___ SUPPLIED DATA

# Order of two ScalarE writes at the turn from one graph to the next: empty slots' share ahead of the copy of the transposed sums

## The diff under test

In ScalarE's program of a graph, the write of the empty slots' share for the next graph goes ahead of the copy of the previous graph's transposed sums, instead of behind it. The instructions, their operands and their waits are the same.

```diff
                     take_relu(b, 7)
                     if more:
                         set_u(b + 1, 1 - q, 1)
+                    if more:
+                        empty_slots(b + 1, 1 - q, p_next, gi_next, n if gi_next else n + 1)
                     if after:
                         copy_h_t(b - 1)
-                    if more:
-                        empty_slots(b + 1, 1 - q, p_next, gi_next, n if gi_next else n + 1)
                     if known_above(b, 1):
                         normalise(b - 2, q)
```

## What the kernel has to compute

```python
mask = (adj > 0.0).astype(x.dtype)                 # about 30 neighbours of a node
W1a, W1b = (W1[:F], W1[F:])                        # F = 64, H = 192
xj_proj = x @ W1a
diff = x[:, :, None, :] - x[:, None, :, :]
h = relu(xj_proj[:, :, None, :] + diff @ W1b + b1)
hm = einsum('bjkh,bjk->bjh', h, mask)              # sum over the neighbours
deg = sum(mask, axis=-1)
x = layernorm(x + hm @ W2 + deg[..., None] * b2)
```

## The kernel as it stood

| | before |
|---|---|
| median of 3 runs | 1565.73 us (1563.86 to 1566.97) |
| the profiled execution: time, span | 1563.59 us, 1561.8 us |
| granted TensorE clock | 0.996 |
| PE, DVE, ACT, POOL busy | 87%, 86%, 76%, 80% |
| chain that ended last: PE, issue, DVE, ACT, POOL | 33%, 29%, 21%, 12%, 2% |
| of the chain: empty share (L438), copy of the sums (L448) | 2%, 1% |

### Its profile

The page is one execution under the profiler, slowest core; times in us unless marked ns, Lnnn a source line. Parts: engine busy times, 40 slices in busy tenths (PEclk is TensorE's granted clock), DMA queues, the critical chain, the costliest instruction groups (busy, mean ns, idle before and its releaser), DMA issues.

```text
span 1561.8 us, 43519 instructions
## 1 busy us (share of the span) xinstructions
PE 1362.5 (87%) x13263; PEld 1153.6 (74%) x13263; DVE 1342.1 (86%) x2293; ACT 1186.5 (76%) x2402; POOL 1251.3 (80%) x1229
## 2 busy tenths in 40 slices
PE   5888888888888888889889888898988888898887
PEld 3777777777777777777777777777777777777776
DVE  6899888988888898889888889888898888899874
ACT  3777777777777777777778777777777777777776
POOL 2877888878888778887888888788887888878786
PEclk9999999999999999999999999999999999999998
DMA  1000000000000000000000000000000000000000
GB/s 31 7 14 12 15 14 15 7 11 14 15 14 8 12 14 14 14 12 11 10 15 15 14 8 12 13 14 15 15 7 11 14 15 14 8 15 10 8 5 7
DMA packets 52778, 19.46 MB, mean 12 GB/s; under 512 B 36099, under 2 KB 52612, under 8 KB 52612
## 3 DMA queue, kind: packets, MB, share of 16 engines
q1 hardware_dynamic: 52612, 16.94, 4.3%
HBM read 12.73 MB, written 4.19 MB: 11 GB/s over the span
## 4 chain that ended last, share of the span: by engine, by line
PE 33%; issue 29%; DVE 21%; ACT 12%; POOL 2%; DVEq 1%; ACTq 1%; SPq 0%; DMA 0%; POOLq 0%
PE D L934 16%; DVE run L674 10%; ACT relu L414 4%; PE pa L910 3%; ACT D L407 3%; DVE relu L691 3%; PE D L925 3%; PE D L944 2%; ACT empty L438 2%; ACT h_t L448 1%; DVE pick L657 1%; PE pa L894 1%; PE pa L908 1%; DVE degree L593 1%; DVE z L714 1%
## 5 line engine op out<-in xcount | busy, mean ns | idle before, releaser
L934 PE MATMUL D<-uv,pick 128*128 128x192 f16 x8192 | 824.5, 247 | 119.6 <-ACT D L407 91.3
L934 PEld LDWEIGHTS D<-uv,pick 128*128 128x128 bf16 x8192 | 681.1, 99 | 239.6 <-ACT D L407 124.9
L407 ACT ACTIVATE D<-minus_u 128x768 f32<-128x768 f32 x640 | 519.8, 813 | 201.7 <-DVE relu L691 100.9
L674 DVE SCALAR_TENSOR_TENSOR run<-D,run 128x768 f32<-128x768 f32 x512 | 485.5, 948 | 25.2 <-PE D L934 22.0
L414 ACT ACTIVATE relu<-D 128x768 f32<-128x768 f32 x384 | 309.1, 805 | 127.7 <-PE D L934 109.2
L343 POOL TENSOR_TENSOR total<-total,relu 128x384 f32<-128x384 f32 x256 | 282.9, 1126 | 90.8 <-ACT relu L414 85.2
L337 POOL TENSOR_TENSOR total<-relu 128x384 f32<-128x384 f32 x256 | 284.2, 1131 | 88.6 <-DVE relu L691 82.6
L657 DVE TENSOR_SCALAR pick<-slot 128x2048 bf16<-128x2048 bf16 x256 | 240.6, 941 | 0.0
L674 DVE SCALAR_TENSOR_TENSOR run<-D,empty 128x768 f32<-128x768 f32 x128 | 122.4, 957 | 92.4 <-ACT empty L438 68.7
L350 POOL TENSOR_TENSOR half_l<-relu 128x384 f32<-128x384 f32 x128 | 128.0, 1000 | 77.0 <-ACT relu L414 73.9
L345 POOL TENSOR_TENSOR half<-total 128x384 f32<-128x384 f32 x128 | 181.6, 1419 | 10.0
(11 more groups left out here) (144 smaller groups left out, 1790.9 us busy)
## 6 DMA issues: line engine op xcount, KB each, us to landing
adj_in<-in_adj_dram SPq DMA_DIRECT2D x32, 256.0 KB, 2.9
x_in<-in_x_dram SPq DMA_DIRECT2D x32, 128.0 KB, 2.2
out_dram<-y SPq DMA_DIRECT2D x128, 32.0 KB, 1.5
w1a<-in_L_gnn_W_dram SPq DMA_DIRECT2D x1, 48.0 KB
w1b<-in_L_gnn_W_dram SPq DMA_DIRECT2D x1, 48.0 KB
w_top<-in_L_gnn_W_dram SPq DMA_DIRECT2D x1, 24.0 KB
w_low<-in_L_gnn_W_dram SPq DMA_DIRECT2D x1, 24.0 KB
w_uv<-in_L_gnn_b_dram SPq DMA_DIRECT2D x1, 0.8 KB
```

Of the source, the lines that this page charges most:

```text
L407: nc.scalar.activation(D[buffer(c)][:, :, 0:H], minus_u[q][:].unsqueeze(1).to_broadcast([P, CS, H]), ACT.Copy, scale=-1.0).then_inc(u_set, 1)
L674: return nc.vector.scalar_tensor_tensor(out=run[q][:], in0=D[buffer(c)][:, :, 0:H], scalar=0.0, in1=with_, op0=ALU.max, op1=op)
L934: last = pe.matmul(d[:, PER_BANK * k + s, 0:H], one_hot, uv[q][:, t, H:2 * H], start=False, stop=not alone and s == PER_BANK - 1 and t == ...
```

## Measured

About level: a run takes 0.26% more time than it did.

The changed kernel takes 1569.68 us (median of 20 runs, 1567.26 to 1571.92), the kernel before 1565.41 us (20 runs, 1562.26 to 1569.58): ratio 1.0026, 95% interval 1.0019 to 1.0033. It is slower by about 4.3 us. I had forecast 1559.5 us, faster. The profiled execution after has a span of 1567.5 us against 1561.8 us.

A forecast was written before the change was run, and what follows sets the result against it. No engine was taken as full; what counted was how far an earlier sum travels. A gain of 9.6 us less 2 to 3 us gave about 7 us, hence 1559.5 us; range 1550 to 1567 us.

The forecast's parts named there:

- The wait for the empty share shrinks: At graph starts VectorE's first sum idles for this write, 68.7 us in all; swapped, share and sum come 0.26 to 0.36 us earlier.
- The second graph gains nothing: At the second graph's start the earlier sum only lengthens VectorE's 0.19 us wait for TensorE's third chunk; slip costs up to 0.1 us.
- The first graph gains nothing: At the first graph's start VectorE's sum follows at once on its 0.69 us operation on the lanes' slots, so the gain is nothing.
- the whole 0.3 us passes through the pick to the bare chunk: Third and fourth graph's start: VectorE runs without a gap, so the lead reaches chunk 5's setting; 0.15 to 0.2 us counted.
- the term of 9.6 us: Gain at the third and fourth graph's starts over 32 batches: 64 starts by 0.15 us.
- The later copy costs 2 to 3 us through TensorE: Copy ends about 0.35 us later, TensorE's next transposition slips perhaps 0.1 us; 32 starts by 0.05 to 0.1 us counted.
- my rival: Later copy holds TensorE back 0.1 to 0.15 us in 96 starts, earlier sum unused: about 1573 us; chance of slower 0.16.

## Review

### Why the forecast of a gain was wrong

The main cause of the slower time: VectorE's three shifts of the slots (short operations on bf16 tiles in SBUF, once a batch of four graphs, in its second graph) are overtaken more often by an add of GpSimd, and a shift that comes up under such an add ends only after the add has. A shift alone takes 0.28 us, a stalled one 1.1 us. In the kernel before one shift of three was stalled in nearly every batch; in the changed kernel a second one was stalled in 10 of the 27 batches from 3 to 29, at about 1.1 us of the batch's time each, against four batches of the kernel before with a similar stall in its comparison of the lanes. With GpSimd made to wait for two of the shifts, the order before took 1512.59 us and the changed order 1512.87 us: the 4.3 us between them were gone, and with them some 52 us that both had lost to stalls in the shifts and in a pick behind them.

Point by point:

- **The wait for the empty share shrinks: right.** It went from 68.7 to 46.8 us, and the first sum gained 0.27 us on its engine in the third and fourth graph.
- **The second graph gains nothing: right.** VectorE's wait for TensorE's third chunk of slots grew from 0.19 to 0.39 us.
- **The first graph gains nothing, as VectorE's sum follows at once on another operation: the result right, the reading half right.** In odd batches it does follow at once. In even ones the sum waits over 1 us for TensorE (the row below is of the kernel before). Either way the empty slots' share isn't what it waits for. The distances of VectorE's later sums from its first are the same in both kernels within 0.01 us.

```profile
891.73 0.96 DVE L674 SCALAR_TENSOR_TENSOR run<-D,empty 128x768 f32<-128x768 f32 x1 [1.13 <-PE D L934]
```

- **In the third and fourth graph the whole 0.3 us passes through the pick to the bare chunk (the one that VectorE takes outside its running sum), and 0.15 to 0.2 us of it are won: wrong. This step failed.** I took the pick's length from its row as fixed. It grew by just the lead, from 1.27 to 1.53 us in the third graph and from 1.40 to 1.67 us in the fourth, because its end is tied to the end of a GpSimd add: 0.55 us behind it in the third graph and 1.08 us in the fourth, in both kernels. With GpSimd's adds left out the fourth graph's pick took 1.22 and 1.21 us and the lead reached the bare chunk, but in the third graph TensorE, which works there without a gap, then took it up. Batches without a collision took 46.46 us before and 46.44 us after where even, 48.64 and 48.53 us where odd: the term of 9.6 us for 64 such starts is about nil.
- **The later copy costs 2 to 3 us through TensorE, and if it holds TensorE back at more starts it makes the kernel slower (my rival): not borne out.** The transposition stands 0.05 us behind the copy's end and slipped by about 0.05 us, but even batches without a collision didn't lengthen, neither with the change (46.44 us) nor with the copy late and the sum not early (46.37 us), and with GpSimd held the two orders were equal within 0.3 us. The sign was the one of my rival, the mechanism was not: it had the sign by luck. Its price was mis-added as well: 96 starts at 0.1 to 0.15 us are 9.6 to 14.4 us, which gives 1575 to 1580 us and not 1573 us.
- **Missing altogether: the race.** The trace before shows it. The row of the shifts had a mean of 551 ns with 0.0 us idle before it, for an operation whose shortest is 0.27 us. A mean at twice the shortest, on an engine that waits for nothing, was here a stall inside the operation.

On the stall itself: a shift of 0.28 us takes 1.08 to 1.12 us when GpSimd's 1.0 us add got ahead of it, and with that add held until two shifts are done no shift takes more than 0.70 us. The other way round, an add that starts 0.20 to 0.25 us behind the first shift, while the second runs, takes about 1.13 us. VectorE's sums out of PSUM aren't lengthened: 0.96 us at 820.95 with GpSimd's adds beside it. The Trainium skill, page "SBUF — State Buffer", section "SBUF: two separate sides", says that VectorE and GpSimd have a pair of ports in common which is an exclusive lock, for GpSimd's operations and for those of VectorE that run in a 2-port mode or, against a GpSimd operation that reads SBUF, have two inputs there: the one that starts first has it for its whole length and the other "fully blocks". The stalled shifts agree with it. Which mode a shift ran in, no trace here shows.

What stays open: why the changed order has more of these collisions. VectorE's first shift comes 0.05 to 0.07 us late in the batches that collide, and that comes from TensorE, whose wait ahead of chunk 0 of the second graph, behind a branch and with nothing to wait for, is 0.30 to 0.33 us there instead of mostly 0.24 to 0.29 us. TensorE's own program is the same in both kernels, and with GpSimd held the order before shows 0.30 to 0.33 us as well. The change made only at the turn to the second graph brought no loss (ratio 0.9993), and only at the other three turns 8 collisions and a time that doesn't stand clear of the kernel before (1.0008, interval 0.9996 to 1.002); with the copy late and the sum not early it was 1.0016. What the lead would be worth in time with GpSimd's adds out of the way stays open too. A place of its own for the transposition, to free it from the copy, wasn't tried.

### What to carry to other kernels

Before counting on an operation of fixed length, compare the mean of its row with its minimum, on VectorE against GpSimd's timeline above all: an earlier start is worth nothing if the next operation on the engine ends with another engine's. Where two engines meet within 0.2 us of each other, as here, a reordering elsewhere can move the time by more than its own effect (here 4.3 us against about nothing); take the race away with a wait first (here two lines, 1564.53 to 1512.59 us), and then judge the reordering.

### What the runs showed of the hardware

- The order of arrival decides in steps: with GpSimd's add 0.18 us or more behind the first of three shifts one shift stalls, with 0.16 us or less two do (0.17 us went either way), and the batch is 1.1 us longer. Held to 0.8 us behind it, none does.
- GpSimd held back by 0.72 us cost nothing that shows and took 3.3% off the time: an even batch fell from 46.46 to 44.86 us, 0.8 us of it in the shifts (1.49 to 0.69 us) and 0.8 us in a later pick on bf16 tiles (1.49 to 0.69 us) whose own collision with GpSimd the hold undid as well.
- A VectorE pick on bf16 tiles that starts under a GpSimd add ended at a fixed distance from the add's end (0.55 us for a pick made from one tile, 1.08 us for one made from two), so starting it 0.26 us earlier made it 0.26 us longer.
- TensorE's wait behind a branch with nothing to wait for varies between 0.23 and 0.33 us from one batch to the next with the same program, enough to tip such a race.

______

- _WORK TASK_: Gather from the data above every line with the string "last".

- _YOUR SOLUTION_:
| chain that ended last: PE, issue, DVE, ACT, POOL | 33%, 29%, 21%, 12%, 2% |
## 4 chain that ended last, share of the span: by engine, by line
L934: last = pe.matmul(d[:, PER_BANK * k + s, 0:H], one_hot, uv[q][:, t, H:2 * H], start=False, stop=not alone and s == PER_BANK - 1 and t == ...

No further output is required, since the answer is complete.